After Brill-Edwards reviewed the file herself, she believed that there were
potential problems with Imitrex. She was particularly concerned that Glaxo had
only thin documentation to show that Imitrex was not a danger to heart vessels.
Brill-Edwards also wondered about Imitrex's recommended dosage of six
milligrams. Glaxo studies had shown that a one-milligram dose was enough for
some patients and three milligrams worked for up to 60 percent of patients. Only
an additional 10 to 20 percent benefited from the six-milligram dose.

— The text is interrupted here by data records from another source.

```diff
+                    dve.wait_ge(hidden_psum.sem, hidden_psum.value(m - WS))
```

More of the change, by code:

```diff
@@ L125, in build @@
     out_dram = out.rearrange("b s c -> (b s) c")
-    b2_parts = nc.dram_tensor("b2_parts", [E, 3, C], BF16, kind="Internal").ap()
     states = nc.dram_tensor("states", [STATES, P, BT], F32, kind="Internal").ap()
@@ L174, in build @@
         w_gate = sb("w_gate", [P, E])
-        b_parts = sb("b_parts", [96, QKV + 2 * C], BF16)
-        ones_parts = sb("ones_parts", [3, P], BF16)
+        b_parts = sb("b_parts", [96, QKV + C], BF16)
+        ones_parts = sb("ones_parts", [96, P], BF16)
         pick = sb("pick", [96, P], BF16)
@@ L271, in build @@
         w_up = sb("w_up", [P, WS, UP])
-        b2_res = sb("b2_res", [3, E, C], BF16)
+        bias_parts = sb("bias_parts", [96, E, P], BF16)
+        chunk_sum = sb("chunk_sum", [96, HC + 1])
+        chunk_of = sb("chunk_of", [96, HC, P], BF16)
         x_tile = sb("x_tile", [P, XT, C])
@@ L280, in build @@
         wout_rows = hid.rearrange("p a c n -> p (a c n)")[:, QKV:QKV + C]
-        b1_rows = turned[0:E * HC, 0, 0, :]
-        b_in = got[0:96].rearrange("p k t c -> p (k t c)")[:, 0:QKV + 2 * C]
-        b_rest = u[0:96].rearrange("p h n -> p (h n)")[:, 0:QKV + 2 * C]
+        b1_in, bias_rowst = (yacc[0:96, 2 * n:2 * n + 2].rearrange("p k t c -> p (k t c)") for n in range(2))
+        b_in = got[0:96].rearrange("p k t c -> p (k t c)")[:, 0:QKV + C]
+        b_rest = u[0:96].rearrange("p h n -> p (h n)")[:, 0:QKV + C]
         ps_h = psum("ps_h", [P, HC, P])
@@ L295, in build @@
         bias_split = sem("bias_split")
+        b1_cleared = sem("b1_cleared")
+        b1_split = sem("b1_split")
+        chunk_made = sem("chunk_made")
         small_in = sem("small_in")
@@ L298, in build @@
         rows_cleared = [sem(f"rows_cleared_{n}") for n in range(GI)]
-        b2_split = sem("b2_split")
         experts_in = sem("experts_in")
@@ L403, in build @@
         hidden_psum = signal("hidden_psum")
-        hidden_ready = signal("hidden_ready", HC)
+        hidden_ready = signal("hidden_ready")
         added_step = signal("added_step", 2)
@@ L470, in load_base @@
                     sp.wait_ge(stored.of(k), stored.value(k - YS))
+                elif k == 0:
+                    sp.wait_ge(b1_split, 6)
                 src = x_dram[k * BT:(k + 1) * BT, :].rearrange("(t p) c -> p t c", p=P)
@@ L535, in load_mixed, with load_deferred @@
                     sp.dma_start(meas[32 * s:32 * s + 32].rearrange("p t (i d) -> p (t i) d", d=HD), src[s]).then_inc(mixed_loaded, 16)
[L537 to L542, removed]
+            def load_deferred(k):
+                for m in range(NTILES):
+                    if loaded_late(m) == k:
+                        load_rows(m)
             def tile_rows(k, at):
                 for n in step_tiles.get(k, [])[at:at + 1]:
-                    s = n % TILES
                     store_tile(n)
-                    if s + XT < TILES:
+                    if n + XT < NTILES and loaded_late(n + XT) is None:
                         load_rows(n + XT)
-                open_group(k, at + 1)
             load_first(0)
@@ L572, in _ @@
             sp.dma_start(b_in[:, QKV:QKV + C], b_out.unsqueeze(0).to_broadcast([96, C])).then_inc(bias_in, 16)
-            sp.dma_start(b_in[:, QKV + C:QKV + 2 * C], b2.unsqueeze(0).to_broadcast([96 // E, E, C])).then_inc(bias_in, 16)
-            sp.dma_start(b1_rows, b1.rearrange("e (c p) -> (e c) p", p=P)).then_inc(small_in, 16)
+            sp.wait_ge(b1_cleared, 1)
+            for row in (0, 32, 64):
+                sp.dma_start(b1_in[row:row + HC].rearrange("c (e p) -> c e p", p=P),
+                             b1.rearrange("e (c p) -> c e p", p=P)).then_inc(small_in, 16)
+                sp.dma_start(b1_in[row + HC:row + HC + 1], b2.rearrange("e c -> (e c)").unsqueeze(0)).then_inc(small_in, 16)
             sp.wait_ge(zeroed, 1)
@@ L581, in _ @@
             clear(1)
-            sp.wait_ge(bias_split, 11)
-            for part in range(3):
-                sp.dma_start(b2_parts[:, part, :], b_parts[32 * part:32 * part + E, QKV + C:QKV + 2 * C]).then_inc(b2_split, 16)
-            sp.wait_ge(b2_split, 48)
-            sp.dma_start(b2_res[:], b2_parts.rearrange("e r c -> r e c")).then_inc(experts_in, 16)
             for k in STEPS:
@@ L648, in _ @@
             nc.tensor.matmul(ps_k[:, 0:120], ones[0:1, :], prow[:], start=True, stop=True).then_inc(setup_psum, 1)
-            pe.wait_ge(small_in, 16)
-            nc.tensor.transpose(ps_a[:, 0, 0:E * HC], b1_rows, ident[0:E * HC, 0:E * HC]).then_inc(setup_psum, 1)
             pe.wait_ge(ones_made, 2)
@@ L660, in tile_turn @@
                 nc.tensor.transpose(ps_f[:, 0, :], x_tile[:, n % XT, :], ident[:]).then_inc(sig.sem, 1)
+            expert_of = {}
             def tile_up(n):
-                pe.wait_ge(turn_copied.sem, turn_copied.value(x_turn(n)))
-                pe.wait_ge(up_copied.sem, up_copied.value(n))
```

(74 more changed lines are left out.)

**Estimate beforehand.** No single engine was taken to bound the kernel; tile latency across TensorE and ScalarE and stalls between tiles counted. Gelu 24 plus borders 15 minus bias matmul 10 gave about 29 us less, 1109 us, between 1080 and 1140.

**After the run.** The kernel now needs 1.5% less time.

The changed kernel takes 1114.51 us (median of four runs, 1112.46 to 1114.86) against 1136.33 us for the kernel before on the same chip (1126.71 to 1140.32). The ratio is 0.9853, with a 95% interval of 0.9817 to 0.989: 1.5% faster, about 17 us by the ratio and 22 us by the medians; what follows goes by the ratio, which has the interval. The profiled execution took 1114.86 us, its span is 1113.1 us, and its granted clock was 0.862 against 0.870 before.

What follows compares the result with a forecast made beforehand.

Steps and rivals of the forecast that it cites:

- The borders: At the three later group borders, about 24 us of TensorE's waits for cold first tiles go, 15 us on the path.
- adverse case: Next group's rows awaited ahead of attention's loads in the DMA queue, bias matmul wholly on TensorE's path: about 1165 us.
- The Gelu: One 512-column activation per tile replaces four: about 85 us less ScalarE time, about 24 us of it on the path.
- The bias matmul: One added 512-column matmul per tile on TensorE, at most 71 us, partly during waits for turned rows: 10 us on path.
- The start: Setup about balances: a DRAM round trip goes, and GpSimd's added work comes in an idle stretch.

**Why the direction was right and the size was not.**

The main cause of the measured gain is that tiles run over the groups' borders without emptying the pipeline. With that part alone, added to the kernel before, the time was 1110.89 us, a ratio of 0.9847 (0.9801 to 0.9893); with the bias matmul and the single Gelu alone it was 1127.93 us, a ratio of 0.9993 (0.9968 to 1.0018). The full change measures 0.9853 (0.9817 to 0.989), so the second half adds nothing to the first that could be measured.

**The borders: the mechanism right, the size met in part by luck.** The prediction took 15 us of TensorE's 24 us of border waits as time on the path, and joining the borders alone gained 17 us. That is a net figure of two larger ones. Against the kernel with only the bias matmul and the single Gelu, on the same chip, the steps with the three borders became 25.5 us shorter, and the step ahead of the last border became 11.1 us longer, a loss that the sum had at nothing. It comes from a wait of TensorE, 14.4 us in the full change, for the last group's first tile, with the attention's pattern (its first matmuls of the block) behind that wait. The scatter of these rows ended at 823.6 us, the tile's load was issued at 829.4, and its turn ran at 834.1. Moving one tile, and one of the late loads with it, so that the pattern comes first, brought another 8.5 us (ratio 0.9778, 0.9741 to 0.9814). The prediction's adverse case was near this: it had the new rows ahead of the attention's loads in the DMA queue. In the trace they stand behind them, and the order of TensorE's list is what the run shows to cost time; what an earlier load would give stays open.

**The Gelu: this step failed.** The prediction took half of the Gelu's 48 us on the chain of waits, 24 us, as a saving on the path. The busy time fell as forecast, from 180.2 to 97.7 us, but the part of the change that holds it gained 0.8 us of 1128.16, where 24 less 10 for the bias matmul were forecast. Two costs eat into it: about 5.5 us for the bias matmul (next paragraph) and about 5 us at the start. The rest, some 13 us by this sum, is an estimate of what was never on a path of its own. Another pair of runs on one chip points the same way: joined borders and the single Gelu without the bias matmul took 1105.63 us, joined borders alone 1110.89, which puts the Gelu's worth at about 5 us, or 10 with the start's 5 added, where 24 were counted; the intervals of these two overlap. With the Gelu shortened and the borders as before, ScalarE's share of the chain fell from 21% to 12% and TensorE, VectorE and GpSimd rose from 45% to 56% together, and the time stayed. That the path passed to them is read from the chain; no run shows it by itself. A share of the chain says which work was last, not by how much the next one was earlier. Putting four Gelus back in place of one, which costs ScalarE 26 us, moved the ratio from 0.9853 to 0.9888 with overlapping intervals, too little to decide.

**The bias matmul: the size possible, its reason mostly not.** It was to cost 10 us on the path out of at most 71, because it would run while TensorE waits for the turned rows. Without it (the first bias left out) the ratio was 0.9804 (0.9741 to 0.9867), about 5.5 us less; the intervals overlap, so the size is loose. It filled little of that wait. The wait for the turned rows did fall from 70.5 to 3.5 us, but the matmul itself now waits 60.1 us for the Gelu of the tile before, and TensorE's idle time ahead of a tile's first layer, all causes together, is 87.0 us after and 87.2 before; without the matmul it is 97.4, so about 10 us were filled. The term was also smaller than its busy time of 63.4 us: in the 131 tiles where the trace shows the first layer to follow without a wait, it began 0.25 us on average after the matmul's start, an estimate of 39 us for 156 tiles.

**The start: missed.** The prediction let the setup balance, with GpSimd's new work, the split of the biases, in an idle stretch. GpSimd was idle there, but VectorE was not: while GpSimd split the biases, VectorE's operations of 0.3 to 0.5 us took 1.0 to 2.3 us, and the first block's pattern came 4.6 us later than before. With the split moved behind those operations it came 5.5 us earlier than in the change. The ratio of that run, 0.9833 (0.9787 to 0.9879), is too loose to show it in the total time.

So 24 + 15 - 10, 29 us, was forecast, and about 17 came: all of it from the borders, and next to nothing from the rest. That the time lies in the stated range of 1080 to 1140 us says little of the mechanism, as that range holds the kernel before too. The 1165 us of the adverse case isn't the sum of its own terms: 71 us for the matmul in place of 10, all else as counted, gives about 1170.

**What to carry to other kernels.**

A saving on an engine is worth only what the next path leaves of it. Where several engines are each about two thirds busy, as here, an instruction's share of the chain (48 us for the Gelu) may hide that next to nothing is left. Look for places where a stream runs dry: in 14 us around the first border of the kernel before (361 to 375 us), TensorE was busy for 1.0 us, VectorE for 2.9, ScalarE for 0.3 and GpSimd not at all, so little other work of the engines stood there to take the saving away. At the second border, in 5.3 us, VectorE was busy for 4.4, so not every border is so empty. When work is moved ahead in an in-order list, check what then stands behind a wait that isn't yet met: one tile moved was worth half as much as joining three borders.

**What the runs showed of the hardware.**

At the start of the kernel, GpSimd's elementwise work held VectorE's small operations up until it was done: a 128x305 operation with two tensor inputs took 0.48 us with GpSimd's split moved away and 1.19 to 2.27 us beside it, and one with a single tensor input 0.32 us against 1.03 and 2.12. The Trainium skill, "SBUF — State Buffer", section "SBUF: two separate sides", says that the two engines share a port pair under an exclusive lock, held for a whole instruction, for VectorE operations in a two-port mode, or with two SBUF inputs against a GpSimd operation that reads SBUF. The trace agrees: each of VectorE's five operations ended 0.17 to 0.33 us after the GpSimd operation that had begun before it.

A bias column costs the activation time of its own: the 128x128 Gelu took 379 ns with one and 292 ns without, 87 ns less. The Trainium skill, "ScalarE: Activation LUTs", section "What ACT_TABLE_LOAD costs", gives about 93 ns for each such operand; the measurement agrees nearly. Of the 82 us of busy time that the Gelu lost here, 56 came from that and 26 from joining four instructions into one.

Yet
contrary to standard medical practice, which recommends tailoring dosage to a
patient's needs, Glaxo recommended six milligrams for everyone. (A Glaxo
spokesperson told Mother Jones that the company chose the six-milligram
dose as "the best balance between efficacy and safety.")
For more than two weeks, Brill-Edwards (who is under orders not to discuss
Imitrex with the media) raised concerns within her bureau about Imitrex's
safety, and questioned Glaxo's efforts to expedite the drug's approval. In a
Jan. 7, 1992 memo, she described the situation to her boss, Dr. Claire Franklin,
then the director of the Bureau of Human Prescription Drugs:
At 5:15 p.m. [Jan. 6], Ms. Gita Lingam, [then the] head of regulatory affairs
for Glaxo, telephoned.a Threatening remarks were made courteously. Ms. Lingam
noted that Mr. Randall Chase [then a senior vice president of Glaxo Canada]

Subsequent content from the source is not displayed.